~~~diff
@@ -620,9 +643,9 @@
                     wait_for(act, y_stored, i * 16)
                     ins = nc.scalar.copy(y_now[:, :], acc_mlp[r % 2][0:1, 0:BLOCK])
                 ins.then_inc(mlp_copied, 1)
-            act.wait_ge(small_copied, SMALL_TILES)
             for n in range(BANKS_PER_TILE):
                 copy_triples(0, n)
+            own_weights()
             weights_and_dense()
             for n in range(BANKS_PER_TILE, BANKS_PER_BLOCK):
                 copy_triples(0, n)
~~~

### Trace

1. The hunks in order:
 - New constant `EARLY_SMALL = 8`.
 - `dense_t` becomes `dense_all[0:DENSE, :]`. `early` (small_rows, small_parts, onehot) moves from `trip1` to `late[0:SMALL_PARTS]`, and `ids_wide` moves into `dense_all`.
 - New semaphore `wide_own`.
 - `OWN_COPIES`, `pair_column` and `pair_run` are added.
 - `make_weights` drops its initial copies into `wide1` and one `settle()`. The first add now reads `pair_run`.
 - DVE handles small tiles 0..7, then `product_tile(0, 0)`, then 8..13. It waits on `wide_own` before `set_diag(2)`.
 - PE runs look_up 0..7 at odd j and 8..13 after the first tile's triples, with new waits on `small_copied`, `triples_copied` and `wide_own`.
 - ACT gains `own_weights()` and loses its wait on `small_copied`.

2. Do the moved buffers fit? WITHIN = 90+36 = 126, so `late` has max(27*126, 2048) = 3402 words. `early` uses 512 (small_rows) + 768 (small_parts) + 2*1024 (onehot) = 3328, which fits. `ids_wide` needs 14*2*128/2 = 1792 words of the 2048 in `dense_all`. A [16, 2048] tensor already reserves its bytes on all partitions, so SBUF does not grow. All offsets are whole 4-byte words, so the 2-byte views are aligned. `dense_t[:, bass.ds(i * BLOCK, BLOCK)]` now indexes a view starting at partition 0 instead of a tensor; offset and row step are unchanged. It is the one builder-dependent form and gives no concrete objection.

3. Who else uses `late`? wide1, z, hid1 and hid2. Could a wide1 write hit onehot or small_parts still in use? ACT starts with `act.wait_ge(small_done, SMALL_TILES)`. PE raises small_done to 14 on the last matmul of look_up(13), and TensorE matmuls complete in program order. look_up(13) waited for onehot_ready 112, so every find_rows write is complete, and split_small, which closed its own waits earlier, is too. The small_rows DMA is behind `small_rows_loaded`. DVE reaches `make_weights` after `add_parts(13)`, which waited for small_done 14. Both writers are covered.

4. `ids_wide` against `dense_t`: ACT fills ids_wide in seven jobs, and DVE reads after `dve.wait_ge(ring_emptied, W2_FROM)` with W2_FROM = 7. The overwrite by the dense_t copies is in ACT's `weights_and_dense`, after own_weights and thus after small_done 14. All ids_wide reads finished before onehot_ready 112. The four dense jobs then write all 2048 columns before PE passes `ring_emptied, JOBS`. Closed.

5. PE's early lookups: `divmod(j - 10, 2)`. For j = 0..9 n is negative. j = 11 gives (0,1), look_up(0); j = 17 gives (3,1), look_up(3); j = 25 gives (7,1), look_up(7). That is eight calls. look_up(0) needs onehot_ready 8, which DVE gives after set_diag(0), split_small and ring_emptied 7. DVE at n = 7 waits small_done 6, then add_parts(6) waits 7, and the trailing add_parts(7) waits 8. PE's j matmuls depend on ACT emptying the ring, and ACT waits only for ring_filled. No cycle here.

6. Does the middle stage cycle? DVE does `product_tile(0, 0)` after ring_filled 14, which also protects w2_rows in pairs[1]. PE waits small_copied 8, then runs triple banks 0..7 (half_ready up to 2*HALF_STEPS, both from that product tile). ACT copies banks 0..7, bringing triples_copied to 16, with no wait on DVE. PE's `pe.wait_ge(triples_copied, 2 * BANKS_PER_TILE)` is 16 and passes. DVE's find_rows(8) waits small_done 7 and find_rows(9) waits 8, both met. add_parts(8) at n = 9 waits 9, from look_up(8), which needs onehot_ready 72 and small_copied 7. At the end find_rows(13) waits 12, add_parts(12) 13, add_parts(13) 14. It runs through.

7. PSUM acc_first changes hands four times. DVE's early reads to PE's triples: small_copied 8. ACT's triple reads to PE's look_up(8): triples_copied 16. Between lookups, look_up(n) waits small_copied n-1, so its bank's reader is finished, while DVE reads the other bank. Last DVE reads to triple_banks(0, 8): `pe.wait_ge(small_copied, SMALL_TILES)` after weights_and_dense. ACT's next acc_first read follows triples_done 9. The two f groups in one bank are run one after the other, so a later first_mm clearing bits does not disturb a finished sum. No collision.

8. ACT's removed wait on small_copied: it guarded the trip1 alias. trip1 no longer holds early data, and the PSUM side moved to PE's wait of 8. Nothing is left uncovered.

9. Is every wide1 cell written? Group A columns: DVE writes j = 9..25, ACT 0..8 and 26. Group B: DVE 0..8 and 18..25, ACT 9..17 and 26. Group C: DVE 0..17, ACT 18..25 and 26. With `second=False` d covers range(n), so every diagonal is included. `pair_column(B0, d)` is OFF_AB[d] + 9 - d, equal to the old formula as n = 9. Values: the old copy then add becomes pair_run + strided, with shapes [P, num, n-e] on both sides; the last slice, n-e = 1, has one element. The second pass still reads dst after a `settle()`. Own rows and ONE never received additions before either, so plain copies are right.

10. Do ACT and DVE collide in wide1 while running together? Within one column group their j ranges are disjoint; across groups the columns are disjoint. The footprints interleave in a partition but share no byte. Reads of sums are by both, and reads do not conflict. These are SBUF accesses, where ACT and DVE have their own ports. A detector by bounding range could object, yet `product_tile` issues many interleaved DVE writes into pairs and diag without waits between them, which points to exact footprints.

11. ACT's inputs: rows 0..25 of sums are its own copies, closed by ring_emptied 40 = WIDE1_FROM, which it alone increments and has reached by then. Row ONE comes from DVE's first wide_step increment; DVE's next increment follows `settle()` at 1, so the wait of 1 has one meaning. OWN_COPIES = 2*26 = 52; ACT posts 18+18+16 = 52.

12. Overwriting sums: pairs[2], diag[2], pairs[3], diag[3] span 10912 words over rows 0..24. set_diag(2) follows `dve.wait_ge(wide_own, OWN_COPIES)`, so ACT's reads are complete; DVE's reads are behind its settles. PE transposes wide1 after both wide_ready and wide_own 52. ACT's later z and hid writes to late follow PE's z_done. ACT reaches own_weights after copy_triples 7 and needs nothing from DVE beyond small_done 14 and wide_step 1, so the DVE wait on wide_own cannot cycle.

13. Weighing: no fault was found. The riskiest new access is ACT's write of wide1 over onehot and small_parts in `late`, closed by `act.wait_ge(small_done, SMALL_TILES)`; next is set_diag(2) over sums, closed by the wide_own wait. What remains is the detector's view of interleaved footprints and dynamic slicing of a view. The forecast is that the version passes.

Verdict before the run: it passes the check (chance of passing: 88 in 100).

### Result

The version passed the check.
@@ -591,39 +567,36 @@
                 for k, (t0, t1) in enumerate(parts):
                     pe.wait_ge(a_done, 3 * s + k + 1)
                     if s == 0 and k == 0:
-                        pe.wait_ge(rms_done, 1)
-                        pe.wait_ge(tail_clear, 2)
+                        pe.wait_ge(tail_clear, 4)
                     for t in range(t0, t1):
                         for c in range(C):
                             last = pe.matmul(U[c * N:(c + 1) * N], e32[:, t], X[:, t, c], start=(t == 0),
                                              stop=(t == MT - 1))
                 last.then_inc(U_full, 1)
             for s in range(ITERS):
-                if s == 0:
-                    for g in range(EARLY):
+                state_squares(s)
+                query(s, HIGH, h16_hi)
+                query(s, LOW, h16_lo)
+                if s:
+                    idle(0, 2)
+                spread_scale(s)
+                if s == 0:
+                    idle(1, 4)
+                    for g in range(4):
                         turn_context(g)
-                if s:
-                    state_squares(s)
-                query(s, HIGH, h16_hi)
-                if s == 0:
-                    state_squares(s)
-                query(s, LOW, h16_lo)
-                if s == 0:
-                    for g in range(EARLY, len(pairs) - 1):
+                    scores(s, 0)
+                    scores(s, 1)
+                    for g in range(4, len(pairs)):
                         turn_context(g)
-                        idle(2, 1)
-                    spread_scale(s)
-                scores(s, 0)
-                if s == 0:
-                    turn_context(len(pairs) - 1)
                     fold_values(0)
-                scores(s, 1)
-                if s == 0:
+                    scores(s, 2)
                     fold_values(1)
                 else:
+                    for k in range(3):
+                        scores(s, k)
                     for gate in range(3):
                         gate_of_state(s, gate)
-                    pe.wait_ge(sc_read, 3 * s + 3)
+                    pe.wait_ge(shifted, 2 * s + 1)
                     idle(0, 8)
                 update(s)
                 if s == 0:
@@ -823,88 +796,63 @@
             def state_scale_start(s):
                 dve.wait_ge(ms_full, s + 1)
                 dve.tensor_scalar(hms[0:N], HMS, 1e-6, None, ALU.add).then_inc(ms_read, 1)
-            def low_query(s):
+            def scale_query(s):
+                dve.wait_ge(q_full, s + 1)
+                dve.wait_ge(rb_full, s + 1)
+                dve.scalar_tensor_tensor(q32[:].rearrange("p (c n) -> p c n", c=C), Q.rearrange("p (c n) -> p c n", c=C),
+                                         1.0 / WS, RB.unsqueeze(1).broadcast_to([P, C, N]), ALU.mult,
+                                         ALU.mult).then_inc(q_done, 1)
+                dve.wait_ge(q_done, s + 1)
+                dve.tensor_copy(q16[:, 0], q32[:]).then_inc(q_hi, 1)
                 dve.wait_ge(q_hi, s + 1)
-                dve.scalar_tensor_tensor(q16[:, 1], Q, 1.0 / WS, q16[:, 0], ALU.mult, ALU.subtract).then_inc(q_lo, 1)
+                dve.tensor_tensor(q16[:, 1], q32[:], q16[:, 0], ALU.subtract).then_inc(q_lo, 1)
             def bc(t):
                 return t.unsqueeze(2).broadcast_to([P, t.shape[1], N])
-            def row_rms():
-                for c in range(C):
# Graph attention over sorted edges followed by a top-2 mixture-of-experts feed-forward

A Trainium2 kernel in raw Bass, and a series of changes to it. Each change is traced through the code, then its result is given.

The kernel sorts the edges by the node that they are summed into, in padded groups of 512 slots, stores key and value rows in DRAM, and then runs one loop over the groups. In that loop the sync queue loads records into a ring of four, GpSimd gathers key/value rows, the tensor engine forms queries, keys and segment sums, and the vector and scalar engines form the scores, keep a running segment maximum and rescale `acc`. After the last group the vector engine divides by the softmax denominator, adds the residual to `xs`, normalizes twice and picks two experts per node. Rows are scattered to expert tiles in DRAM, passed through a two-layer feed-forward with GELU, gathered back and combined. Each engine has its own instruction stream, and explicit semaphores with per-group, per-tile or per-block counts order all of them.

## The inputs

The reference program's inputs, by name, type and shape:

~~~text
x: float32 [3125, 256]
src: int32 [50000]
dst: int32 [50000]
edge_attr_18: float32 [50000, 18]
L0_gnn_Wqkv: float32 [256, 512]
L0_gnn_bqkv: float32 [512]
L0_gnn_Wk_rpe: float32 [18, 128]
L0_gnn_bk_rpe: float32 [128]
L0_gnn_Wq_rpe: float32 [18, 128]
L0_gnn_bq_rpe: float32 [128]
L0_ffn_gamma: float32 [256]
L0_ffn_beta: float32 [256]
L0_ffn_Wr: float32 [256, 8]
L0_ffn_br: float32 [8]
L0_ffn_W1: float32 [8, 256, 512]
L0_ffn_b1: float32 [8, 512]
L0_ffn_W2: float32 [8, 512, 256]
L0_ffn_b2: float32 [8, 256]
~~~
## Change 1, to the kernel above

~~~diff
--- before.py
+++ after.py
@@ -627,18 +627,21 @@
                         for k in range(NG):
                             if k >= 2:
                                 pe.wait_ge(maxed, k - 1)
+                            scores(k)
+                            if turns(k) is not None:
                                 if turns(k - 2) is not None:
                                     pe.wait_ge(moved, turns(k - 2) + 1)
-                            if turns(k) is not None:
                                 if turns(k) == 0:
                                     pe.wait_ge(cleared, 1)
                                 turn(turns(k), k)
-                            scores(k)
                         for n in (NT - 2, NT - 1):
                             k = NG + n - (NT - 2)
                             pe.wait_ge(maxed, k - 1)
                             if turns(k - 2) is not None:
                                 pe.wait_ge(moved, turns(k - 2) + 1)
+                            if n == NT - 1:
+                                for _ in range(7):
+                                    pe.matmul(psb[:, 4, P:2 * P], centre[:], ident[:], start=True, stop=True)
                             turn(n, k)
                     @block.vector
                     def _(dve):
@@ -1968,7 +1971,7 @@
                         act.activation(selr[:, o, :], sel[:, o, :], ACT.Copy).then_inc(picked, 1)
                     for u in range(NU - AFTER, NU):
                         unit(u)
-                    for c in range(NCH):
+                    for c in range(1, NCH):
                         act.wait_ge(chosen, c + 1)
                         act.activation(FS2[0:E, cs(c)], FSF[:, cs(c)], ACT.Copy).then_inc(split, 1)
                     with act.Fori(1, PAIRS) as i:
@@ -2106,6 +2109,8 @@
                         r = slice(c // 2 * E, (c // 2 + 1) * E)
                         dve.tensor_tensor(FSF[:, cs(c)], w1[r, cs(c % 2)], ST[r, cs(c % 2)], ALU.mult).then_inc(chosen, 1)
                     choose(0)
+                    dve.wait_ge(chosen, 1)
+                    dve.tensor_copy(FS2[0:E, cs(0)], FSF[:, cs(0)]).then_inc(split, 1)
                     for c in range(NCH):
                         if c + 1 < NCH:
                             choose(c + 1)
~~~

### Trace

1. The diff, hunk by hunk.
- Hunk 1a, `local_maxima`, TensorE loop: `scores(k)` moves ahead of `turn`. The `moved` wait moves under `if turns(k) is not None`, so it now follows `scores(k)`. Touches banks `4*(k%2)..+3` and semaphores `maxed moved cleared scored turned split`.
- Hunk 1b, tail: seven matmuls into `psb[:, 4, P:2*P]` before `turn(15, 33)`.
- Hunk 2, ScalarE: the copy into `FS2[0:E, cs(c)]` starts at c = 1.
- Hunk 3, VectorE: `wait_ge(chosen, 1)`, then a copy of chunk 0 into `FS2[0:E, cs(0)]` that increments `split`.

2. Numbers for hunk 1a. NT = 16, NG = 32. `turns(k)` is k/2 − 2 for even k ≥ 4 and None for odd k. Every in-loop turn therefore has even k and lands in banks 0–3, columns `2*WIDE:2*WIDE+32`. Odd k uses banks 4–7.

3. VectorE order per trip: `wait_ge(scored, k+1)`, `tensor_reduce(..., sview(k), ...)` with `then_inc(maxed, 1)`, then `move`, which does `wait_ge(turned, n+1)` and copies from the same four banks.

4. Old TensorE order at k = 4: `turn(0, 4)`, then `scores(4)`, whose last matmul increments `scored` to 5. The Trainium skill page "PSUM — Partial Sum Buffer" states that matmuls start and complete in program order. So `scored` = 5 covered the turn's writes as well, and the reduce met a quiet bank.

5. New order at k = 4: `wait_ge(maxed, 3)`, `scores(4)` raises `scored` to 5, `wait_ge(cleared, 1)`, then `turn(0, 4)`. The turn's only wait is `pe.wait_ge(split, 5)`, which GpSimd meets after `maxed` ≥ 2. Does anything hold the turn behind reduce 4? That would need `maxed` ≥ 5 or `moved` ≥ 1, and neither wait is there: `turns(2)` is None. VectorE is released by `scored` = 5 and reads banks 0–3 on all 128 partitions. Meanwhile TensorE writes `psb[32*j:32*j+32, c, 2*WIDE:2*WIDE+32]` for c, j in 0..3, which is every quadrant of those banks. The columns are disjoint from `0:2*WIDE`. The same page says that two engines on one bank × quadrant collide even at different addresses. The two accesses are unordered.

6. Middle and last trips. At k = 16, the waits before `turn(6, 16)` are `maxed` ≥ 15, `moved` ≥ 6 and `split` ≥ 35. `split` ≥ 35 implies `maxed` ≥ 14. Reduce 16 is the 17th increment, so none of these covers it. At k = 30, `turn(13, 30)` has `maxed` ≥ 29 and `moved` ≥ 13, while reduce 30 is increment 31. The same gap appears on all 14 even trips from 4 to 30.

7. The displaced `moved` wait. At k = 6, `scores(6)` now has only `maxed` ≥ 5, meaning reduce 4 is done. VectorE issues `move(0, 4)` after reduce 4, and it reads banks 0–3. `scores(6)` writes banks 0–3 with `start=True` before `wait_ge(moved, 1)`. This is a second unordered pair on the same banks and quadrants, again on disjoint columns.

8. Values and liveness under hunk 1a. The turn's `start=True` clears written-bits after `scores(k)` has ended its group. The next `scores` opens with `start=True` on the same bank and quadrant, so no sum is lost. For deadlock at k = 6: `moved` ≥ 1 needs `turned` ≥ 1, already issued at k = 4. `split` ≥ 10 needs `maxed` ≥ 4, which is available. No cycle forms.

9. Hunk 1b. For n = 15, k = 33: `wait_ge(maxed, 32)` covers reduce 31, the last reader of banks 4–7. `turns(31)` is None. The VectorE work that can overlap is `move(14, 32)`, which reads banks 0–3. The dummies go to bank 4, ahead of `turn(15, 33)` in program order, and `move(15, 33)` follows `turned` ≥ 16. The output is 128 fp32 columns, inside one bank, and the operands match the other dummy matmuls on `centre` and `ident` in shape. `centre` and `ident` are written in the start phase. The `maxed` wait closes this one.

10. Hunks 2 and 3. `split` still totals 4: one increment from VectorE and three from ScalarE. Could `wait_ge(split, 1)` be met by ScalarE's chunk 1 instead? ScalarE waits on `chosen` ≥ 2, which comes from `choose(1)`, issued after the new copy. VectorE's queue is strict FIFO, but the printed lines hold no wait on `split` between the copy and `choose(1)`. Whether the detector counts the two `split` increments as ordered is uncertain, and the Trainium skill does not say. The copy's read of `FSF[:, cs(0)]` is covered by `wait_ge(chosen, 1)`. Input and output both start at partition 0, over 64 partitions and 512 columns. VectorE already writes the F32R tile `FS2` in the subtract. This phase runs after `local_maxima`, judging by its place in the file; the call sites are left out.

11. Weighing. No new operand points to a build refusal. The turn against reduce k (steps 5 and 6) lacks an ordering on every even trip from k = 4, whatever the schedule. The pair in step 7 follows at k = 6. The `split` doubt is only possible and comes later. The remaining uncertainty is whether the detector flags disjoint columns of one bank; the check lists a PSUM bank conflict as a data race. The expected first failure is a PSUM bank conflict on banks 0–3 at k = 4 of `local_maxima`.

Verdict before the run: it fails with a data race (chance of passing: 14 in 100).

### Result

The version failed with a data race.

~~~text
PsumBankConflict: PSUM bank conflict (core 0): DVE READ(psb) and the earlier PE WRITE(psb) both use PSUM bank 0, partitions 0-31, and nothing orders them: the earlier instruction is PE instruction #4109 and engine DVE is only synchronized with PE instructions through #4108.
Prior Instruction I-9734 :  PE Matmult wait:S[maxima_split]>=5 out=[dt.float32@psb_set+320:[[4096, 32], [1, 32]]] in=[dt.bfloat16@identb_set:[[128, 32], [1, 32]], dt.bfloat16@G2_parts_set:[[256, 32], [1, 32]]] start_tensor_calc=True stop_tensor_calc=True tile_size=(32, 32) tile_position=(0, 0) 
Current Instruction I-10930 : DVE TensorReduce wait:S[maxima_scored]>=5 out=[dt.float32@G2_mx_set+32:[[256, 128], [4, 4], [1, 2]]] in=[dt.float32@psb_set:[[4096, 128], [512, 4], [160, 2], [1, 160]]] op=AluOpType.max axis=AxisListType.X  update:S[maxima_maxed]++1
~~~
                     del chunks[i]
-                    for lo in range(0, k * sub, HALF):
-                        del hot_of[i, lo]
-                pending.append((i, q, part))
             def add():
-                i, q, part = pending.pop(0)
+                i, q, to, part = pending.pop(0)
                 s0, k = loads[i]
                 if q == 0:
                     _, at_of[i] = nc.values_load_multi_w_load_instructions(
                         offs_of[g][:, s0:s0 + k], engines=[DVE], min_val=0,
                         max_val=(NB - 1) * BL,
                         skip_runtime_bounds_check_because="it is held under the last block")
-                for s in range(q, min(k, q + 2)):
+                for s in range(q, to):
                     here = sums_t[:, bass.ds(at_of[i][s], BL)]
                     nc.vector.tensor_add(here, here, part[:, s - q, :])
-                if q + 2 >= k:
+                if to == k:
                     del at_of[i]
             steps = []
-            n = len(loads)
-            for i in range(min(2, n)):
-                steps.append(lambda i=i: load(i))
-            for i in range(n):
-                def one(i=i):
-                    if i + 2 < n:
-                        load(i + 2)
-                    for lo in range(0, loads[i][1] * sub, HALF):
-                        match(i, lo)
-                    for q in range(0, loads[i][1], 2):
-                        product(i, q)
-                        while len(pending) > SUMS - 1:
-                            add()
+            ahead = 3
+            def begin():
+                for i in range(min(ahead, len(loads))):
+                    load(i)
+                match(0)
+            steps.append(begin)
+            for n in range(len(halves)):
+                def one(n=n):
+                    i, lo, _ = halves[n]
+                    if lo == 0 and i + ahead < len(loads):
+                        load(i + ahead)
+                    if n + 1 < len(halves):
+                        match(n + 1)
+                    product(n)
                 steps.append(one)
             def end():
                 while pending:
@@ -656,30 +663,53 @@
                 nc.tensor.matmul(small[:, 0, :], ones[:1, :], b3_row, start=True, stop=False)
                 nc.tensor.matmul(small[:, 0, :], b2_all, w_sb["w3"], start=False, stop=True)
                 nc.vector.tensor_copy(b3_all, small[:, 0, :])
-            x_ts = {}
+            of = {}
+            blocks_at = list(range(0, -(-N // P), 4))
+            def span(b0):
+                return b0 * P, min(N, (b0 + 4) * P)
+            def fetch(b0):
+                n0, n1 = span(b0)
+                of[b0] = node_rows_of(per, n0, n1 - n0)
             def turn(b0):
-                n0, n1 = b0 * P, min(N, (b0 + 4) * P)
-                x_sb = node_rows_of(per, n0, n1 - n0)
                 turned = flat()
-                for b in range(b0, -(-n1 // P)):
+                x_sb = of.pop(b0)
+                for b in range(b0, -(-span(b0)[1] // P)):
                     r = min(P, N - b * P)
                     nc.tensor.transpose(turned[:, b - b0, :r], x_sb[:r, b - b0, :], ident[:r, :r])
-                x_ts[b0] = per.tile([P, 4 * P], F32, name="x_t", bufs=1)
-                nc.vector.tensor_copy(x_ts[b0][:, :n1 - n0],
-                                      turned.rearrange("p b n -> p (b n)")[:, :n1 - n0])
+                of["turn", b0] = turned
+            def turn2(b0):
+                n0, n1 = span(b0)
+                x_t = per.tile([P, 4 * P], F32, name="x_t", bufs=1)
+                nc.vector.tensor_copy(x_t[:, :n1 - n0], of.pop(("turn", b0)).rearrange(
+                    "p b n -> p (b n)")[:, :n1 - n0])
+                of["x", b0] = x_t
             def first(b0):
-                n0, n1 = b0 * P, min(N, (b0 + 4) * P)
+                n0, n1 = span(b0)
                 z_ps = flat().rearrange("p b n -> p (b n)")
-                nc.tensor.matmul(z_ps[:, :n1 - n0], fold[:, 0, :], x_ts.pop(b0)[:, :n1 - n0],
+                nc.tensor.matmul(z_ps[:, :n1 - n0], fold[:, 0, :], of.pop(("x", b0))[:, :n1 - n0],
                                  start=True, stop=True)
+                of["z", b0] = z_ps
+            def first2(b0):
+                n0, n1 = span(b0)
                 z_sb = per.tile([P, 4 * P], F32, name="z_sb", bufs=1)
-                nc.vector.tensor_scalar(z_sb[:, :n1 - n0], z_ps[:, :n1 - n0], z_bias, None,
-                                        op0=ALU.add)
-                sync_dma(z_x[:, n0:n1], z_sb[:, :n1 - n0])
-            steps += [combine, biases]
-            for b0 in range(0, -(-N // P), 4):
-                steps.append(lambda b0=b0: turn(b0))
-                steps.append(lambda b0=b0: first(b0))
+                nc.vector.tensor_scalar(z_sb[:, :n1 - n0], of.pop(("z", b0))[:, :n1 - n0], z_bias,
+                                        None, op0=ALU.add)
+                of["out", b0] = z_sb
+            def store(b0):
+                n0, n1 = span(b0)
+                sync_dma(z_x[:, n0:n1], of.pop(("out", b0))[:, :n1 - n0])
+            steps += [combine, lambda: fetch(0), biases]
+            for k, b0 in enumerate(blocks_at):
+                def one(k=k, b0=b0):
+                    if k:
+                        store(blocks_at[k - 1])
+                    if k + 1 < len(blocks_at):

■ Task item ■
Set down again, word for word, the stretch of records from the line with "(small_rows, small_parts, onehot)" to the line with "3. Who else", both of those lines included.

■ Your response ■
 - `dense_t` becomes `dense_all[0:DENSE, :]`. `early` (small_rows, small_parts, onehot) moves from `trip1` to `late[0:SMALL_PARTS]`, and `ids_wide` moves into `dense_all`.
 - New semaphore `wide_own`.
 - `OWN_COPIES`, `pair_column` and `pair_run` are added.
 - `make_weights` drops its initial copies into `wide1` and one `settle()`. The first add now reads `pair_run`.
 - DVE handles small tiles 0..7, then `product_tile(0, 0)`, then 8..13. It waits on `wide_own` before `set_diag(2)`.
 - PE runs look_up 0..7 at odd j and 8..13 after the first tile's triples, with new waits on `small_copied`, `triples_copied` and `wide_own`.
 - ACT gains `own_weights()` and loses its wait on `small_copied`.

2. Do the moved buffers fit? WITHIN = 90+36 = 126, so `late` has max(27*126, 2048) = 3402 words. `early` uses 512 (small_rows) + 768 (small_parts) + 2*1024 (onehot) = 3328, which fits. `ids_wide` needs 14*2*128/2 = 1792 words of the 2048 in `dense_all`. A [16, 2048] tensor already reserves its bytes on all partitions, so SBUF does not grow. All offsets are whole 4-byte words, so the 2-byte views are aligned. `dense_t[:, bass.ds(i * BLOCK, BLOCK)]` now indexes a view starting at partition 0 instead of a tensor; offset and row step are unchanged. It is the one builder-dependent form and gives no concrete objection.

3. Who else uses `late`? wide1, z, hid1 and hid2. Could a wide1 write hit onehot or small_parts still in use? ACT starts with `act.wait_ge(small_done, SMALL_TILES)`. PE raises small_done to 14 on the last matmul of look_up(13), and TensorE matmuls complete in program order. look_up(13) waited for onehot_ready 112, so every find_rows write is complete, and split_small, which closed its own waits earlier, is too. The small_rows DMA is behind `small_rows_loaded`. DVE reaches `make_weights` after `add_parts(13)`, which waited for small_done 14. Both writers are covered.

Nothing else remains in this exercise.